Copy out all the entries shown below, exactly as they appear.

[Supplied material — start]

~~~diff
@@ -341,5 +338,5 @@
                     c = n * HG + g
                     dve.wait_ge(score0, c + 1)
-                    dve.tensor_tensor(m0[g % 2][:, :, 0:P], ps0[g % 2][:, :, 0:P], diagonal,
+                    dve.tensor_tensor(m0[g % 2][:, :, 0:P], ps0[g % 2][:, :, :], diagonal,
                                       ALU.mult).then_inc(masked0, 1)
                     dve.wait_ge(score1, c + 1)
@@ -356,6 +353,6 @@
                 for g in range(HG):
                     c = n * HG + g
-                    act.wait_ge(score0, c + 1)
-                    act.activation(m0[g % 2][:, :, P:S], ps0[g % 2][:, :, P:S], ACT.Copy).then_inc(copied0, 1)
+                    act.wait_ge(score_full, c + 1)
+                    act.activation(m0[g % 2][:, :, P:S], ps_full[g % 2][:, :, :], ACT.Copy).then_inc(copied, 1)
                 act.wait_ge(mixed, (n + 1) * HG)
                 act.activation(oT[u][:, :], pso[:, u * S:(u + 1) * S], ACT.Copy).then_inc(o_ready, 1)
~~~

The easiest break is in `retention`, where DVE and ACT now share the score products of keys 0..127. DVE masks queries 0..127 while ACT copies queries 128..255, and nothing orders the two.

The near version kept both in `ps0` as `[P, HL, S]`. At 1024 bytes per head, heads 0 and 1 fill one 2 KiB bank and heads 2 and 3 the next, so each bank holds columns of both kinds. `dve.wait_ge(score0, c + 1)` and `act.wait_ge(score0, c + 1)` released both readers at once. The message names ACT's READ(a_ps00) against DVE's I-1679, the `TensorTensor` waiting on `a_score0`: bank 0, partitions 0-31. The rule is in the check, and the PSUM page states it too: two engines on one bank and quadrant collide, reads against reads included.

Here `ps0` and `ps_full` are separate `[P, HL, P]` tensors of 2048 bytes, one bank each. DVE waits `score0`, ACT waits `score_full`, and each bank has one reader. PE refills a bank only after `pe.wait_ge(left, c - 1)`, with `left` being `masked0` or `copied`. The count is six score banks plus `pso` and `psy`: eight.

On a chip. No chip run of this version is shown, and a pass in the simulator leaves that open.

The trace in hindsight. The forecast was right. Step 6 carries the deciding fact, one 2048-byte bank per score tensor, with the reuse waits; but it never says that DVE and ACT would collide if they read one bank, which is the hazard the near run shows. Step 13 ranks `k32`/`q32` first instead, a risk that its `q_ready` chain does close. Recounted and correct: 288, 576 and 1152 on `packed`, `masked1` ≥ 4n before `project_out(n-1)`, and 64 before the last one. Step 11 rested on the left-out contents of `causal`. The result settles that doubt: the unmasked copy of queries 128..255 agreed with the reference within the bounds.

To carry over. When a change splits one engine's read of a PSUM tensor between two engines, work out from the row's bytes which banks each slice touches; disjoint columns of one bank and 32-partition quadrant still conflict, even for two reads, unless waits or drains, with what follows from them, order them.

[Supplied material — finish]

Solution:
~~~diff
@@ -341,5 +338,5 @@
                     c = n * HG + g
                     dve.wait_ge(score0, c + 1)
-                    dve.tensor_tensor(m0[g % 2][:, :, 0:P], ps0[g % 2][:, :, 0:P], diagonal,
+                    dve.tensor_tensor(m0[g % 2][:, :, 0:P], ps0[g % 2][:, :, :], diagonal,
                                       ALU.mult).then_inc(masked0, 1)
                     dve.wait_ge(score1, c + 1)
@@ -356,6 +353,6 @@
                 for g in range(HG):
                     c = n * HG + g
-                    act.wait_ge(score0, c + 1)
-                    act.activation(m0[g % 2][:, :, P:S], ps0[g % 2][:, :, P:S], ACT.Copy).then_inc(copied0, 1)
+                    act.wait_ge(score_full, c + 1)
+                    act.activation(m0[g % 2][:, :, P:S], ps_full[g % 2][:, :, :], ACT.Copy).then_inc(copied, 1)
                 act.wait_ge(mixed, (n + 1) * HG)
                 act.activation(oT[u][:, :], pso[:, u * S:(u + 1) * S], ACT.Copy).then_inc(o_ready, 1)
~~~

The easiest break is in `retention`, where DVE and ACT now share the score products of keys 0..127. DVE masks queries 0..127 while ACT copies queries 128..255, and nothing orders the two.

The near version kept both in `ps0` as `[P, HL, S]`. At 1024 bytes per head, heads 0 and 1 fill one 2 KiB bank and heads 2 and 3 the next, so each bank holds columns of both kinds. `dve.wait_ge(score0, c + 1)` and `act.wait_ge(score0, c + 1)` released both readers at once. The message names ACT's READ(a_ps00) against DVE's I-1679, the `TensorTensor` waiting on `a_score0`: bank 0, partitions 0-31. The rule is in the check, and the PSUM page states it too: two engines on one bank and quadrant collide, reads against reads included.

Here `ps0` and `ps_full` are separate `[P, HL, P]` tensors of 2048 bytes, one bank each. DVE waits `score0`, ACT waits `score_full`, and each bank has one reader. PE refills a bank only after `pe.wait_ge(left, c - 1)`, with `left` being `masked0` or `copied`. The count is six score banks plus `pso` and `psy`: eight.

On a chip. No chip run of this version is shown, and a pass in the simulator leaves that open.

The trace in hindsight. The forecast was right. Step 6 carries the deciding fact, one 2048-byte bank per score tensor, with the reuse waits; but it never says that DVE and ACT would collide if they read one bank, which is the hazard the near run shows. Step 13 ranks `k32`/`q32` first instead, a risk that its `q_ready` chain does close. Recounted and correct: 288, 576 and 1152 on `packed`, `masked1` ≥ 4n before `project_out(n-1)`, and 64 before the last one. Step 11 rested on the left-out contents of `causal`. The result settles that doubt: the unmasked copy of queries 128..255 agreed with the reference within the bounds.

To carry over. When a change splits one engine's read of a PSUM tensor between two engines, work out from the row's bytes which banks each slice touches; disjoint columns of one bank and 32-partition quadrant still conflict, even for two reads, unless waits or drains, with what follows from them, order them.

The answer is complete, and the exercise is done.